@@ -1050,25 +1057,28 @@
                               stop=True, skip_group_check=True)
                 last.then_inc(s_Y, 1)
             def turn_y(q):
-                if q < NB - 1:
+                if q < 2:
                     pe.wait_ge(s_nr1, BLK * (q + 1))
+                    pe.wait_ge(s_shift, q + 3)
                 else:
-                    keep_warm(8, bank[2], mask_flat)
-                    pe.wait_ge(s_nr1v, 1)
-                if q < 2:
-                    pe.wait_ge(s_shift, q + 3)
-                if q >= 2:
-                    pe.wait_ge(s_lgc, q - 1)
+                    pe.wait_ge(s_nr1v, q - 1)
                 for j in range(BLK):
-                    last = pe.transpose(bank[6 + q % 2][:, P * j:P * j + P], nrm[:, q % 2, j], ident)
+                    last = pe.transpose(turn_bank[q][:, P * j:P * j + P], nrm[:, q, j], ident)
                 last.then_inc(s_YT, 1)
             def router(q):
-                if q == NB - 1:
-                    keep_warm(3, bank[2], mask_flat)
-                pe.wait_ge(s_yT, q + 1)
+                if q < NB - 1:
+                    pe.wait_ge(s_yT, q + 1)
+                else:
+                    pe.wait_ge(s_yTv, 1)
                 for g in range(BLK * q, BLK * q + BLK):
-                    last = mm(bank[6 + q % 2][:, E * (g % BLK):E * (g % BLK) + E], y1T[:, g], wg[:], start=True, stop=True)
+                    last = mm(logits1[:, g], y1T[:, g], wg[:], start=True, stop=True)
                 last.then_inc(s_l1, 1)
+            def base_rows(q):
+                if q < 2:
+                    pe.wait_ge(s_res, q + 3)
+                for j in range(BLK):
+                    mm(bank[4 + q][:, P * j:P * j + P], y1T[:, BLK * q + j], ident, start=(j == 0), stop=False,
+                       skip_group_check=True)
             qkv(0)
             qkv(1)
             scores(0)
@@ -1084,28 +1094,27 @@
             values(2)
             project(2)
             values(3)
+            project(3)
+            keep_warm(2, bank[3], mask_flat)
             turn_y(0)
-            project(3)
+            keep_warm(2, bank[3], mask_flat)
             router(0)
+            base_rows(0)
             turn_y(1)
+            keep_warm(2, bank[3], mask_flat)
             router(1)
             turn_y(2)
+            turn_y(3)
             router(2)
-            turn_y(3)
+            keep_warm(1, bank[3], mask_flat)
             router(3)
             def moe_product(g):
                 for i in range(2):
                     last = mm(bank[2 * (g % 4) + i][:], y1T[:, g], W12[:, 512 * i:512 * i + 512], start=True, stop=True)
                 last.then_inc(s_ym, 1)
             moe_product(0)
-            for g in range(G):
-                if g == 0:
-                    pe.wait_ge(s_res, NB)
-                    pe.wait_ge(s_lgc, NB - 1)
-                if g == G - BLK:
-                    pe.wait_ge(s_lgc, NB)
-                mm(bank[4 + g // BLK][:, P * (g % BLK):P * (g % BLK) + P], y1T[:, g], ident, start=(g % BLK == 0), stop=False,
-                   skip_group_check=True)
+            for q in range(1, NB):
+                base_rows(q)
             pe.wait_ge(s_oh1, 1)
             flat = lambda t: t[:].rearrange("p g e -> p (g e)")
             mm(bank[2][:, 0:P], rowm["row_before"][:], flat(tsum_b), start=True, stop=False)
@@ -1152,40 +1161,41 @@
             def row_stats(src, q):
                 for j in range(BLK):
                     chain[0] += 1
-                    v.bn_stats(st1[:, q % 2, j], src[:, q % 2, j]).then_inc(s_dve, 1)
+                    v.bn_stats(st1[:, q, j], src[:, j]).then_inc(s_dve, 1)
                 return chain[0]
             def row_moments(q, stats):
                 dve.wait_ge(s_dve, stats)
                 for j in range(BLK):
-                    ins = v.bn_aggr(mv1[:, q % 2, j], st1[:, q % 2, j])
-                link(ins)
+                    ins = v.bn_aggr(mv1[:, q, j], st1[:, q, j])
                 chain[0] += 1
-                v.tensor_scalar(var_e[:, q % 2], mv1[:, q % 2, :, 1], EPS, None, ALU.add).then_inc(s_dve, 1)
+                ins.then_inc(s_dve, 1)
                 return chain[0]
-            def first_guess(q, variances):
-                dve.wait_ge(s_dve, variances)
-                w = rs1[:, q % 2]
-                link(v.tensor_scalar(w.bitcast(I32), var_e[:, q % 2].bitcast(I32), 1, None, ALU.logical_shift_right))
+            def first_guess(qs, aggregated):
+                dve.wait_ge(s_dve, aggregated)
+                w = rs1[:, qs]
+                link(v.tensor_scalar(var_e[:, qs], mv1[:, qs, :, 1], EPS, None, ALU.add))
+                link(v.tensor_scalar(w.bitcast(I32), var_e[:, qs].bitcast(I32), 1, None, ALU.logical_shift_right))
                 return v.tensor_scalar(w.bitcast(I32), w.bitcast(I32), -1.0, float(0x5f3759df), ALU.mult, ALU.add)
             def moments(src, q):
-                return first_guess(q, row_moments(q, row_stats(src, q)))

- - - -

Your task: Search the entries above for the string "link". Copy each line that holds it.

Finished task:
-                link(ins)
-                link(v.tensor_scalar(w.bitcast(I32), var_e[:, q % 2].bitcast(I32), 1, None, ALU.logical_shift_right))
+                link(v.tensor_scalar(var_e[:, qs], mv1[:, qs, :, 1], EPS, None, ALU.add))
+                link(v.tensor_scalar(w.bitcast(I32), var_e[:, qs].bitcast(I32), 1, None, ALU.logical_shift_right))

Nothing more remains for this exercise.